Abortion is an issue rife with physical and emotional complications. Sloganeering by individuals for and against fails to capture the nuance of the debate.
South Dakota’s restrictive abortion law, which outlaws most cases of abortion, including pregnancy from rape, is an attempt to package morality in a clearly defined box.
Beyond its assertions of clear scientific conclusion lies an even more troubling rhetoric, one which pits the rights of a pregnant woman against the rights of her undelivered fetus and questions her capacity to make rational decisions regarding her own body.
Voters will decide this November on the legality of that law, the South Dakota Women’s Health and Human Life Protection Act (HB 1215).
HB 1215 was levied last spring as a challenge to Roe v. Wade, the 1973 Supreme Court Decision that ruled a Texas abortion law unconstitutional.

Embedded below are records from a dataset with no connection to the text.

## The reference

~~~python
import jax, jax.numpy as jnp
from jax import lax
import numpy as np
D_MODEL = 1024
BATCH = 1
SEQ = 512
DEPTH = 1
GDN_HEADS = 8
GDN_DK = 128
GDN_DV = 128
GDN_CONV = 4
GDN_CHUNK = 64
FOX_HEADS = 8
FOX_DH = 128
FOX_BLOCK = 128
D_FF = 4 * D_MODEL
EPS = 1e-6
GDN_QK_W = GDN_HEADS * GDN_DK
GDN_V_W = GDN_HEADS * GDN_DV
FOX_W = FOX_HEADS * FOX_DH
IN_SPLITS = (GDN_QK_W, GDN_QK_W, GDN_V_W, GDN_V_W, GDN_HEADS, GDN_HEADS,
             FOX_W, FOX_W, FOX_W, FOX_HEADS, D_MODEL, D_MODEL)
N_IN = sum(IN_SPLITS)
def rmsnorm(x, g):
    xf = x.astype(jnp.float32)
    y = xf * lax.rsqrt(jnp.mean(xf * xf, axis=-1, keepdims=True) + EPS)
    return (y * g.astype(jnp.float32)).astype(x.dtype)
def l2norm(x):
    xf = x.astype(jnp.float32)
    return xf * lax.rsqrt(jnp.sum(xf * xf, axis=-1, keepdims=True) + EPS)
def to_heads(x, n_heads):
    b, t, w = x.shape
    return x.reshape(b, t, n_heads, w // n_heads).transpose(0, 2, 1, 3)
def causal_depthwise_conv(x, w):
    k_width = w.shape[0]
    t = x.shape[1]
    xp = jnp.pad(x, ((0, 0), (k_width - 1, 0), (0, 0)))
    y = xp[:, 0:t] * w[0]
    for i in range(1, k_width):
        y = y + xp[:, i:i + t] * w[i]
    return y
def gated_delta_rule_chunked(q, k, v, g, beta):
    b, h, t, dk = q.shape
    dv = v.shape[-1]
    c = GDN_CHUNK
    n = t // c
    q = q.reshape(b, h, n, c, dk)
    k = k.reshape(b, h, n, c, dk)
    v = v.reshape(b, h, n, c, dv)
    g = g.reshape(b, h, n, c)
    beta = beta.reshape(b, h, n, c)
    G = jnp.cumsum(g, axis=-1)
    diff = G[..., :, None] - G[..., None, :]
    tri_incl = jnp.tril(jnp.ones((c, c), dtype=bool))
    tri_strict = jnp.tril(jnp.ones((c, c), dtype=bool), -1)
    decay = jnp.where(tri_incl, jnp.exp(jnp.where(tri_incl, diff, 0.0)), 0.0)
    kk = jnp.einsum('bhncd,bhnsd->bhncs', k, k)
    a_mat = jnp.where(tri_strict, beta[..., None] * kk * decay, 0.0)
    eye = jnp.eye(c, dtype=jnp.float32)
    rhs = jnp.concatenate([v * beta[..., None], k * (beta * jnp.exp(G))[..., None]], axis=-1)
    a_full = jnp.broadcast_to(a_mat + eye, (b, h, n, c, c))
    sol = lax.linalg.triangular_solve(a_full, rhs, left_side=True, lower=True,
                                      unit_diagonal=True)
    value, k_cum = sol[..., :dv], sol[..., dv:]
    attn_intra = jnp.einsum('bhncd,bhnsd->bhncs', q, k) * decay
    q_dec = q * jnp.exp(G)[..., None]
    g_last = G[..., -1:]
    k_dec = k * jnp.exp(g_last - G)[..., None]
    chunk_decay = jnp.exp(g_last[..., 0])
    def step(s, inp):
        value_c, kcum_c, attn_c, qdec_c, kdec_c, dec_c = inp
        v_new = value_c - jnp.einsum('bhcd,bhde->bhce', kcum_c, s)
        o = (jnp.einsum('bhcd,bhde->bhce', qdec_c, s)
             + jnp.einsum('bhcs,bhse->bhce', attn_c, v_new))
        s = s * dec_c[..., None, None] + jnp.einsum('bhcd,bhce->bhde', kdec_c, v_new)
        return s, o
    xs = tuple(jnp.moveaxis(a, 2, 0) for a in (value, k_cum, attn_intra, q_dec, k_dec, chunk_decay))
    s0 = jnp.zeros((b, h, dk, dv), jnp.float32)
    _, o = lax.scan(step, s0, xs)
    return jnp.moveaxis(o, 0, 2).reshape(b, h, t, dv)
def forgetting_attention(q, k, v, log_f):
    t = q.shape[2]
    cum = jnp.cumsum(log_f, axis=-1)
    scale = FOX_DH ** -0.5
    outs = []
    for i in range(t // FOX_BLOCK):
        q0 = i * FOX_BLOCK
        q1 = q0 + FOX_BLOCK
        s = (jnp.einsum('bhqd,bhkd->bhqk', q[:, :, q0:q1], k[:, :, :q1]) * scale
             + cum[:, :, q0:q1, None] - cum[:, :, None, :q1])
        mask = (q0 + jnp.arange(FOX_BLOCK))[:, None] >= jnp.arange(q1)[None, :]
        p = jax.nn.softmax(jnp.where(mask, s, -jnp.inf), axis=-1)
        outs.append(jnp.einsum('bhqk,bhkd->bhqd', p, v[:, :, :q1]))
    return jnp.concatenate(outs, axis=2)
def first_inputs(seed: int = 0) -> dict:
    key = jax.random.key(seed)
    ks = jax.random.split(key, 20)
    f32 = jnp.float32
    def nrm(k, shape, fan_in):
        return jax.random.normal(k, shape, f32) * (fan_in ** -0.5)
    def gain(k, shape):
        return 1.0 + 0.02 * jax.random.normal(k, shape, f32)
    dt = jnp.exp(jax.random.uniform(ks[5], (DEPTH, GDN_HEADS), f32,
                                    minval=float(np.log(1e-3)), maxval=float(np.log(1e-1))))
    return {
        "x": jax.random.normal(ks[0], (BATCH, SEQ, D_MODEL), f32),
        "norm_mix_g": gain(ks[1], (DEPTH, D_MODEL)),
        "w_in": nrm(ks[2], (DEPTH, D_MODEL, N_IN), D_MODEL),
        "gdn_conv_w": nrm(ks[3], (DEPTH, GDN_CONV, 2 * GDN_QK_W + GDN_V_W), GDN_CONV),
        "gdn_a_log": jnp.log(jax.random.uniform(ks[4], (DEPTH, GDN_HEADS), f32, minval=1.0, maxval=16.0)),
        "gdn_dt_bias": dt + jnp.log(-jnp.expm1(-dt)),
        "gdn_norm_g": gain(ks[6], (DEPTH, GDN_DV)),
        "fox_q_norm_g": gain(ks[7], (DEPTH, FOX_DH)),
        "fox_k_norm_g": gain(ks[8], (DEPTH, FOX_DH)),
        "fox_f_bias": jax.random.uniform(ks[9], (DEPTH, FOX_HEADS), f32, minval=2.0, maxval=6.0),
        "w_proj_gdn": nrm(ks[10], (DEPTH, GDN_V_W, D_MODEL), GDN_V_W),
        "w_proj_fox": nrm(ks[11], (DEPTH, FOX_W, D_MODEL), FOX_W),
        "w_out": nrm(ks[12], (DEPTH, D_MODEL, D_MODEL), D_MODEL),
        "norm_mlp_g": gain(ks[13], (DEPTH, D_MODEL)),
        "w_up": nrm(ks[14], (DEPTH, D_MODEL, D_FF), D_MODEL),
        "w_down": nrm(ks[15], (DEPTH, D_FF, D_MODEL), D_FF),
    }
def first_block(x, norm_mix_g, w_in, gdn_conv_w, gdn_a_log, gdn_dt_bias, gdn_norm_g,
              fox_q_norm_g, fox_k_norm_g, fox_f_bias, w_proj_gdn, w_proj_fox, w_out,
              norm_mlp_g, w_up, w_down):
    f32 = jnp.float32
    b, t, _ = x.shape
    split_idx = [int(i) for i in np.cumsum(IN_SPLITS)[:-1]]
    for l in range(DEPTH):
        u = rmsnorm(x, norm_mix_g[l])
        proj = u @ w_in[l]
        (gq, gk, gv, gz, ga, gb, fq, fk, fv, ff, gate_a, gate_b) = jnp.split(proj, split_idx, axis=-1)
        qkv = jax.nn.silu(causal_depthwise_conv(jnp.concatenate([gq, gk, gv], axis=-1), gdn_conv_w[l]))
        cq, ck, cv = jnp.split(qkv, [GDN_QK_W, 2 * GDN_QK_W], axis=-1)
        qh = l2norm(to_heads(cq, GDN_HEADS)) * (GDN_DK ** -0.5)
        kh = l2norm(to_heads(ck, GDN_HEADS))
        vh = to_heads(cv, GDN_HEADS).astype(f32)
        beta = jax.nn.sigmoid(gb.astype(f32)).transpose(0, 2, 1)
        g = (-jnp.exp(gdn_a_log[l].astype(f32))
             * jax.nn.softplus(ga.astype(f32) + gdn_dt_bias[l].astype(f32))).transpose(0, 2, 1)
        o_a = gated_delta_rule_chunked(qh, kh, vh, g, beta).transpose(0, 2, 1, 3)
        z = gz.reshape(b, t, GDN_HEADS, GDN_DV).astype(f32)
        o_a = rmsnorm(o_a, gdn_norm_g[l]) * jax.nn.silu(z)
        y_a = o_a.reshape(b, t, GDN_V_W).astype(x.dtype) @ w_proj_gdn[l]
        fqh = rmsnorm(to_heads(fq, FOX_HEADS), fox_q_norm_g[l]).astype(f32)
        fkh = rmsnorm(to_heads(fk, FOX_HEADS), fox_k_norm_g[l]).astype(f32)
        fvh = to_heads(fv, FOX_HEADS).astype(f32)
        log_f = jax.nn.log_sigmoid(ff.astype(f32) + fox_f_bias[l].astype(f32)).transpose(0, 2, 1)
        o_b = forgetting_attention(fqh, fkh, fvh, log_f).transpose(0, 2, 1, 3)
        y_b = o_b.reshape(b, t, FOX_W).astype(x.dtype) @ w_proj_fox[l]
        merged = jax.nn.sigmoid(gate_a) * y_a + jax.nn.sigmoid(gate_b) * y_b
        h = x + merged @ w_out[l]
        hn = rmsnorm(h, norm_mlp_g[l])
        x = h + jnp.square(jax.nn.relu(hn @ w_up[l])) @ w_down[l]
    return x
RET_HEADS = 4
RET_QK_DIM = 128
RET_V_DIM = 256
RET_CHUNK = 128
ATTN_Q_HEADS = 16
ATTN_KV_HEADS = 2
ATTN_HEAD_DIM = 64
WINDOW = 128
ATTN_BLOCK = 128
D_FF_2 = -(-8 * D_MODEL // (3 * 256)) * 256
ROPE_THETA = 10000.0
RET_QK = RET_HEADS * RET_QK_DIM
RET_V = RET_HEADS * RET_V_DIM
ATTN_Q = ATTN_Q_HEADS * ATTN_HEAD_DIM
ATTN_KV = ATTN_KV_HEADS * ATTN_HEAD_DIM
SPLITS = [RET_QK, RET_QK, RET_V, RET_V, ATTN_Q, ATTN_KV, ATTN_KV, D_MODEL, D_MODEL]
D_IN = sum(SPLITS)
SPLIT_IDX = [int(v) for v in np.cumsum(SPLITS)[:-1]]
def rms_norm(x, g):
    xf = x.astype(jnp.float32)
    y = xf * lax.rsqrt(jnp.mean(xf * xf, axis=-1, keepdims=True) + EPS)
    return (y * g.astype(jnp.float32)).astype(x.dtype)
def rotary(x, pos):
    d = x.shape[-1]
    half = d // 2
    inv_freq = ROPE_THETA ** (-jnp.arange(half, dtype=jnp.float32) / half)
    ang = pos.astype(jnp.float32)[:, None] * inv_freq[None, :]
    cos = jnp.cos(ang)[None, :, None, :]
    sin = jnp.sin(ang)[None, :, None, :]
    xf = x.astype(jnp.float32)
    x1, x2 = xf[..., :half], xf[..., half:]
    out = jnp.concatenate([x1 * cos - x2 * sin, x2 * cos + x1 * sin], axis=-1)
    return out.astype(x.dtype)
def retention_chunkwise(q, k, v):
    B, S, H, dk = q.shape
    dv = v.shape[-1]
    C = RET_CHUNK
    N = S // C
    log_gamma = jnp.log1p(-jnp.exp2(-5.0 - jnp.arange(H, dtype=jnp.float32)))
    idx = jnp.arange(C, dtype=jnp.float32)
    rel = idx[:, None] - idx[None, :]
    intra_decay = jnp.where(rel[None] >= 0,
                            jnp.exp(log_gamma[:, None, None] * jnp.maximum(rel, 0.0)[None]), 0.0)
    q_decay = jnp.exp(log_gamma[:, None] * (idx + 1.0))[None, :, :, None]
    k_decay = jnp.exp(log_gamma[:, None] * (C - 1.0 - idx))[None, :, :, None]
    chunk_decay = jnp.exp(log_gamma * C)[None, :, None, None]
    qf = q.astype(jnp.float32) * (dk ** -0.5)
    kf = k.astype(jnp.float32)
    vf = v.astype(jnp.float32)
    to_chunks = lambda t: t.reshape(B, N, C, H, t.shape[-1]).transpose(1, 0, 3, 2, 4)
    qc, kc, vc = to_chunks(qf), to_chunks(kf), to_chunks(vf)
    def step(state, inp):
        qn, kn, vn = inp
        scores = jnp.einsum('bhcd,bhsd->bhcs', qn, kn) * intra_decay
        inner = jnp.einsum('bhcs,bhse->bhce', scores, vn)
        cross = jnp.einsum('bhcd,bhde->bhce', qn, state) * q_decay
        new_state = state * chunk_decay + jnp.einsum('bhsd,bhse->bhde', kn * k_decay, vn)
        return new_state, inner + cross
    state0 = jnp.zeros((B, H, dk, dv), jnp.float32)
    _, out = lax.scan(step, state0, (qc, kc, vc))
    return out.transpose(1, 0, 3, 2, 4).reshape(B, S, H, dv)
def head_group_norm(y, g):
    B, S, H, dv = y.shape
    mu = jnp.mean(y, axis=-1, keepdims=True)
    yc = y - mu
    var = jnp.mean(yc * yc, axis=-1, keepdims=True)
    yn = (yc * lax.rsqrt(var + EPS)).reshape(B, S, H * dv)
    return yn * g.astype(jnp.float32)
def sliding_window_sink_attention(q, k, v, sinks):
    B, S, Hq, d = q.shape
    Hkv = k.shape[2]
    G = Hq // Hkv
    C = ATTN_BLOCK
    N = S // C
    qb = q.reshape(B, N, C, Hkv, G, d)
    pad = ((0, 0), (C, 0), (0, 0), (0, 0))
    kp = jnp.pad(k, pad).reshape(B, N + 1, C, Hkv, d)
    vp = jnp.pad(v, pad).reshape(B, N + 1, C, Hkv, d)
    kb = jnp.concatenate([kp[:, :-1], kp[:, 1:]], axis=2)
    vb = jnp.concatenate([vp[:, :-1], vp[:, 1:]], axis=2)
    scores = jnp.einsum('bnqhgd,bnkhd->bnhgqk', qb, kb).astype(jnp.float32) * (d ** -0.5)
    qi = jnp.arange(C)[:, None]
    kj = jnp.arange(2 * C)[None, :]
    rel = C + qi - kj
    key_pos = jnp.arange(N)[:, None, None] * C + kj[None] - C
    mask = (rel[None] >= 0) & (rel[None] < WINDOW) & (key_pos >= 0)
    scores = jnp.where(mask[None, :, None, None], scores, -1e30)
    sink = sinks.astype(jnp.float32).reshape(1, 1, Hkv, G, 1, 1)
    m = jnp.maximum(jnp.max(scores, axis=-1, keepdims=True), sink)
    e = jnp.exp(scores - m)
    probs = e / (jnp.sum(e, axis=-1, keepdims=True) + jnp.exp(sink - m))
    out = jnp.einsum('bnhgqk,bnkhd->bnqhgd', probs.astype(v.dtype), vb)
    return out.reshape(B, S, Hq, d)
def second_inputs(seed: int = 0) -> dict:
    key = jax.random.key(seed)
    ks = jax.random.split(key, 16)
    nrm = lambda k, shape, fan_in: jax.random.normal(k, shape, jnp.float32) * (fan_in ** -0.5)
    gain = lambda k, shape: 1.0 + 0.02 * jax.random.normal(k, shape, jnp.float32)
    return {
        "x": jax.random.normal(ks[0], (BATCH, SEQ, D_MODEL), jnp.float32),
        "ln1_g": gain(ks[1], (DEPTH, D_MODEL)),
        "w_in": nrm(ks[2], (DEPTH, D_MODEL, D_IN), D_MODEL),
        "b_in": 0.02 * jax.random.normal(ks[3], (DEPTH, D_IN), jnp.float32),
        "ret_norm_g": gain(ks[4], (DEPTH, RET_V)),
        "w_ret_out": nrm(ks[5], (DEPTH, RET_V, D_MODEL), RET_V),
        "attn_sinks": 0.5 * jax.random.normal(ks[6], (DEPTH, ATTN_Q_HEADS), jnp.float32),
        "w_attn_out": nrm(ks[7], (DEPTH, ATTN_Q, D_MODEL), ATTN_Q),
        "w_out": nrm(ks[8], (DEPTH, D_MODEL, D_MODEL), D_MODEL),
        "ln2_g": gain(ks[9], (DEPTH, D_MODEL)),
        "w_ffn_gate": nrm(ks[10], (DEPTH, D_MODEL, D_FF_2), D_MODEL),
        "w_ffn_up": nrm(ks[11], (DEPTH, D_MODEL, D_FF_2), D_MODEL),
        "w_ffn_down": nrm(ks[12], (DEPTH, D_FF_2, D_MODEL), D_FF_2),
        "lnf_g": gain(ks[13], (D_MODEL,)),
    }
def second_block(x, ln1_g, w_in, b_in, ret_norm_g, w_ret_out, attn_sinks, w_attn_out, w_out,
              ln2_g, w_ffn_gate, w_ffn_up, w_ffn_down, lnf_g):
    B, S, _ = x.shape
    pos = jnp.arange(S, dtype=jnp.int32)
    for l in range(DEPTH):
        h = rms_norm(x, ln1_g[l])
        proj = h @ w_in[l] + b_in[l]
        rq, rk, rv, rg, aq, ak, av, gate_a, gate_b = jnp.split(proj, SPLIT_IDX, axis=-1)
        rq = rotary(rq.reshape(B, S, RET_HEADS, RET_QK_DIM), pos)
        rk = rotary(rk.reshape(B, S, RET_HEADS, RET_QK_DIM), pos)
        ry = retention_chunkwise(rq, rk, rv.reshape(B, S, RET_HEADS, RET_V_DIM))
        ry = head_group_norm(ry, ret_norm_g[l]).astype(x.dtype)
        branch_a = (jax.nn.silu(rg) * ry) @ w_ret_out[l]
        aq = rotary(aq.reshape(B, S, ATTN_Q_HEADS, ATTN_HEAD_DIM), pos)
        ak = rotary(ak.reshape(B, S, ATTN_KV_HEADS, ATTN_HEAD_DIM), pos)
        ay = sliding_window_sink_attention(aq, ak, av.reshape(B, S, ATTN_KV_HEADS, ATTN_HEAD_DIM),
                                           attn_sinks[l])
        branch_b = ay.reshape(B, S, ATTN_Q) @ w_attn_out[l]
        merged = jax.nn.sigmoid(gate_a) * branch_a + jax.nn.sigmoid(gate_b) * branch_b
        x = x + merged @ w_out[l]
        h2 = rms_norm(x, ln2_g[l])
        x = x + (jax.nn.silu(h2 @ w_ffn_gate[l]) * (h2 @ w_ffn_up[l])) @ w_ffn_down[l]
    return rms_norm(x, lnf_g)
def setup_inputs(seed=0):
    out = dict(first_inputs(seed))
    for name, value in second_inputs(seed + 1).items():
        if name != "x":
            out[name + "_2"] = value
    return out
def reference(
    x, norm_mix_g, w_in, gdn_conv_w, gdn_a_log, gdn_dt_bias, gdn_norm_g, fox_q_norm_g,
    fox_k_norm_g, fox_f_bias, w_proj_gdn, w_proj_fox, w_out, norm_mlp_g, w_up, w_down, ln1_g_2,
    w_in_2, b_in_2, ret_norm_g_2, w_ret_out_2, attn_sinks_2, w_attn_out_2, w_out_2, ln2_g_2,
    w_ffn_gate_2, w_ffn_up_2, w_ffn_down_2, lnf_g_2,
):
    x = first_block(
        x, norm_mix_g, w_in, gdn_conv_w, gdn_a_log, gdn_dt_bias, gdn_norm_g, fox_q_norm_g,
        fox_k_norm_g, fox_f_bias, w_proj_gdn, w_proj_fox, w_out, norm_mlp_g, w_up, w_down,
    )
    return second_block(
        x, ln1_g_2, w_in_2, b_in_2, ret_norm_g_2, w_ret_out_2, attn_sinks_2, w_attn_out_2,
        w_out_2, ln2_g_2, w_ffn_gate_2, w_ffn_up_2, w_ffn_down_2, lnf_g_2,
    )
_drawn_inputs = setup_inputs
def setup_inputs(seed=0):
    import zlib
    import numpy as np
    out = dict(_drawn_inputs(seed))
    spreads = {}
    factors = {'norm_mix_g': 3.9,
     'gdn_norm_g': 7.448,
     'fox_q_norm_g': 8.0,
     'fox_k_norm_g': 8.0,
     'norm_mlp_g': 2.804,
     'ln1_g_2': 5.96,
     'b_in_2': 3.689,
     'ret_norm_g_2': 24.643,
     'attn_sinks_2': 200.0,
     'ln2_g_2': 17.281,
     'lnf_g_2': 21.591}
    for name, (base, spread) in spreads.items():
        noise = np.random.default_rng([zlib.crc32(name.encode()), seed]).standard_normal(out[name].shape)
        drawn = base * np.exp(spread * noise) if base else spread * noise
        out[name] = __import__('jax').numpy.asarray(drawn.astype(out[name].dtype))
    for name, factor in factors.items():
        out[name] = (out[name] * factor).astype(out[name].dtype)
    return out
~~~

Prior to the first trimester of a pregnancy, Roe v. Wade stated, "the abortion decision and its effucation must be left to the medical judgment of the pregnant woman’s attending physician." After the first trimester, the decision allowed the state to regulate abortion "for the preservation of the life or health of the mother."
Proponents of HB 1215 hope to induce a new decision under the current, conservative court. But opponents of HB1215 collected signatures for a referendum, taking their chances with the people of South Dakota rather than bringing a case before the Supreme Court.
HB1215 is constructed around the findings of a 72-page report by the South Dakota Task Force to Study Abortion (SDTFSA), which outlined an argument peppered with testimonies that a fetus is a complete human being and claims that women who have abortions suffer major psychological consequences.
The SDTFSA report claims testimony from a series of experts proves that a fetus is alive and fully human from conception: "It can no longer be doubted that the unborn child from the moment of conception is a whole separate human being."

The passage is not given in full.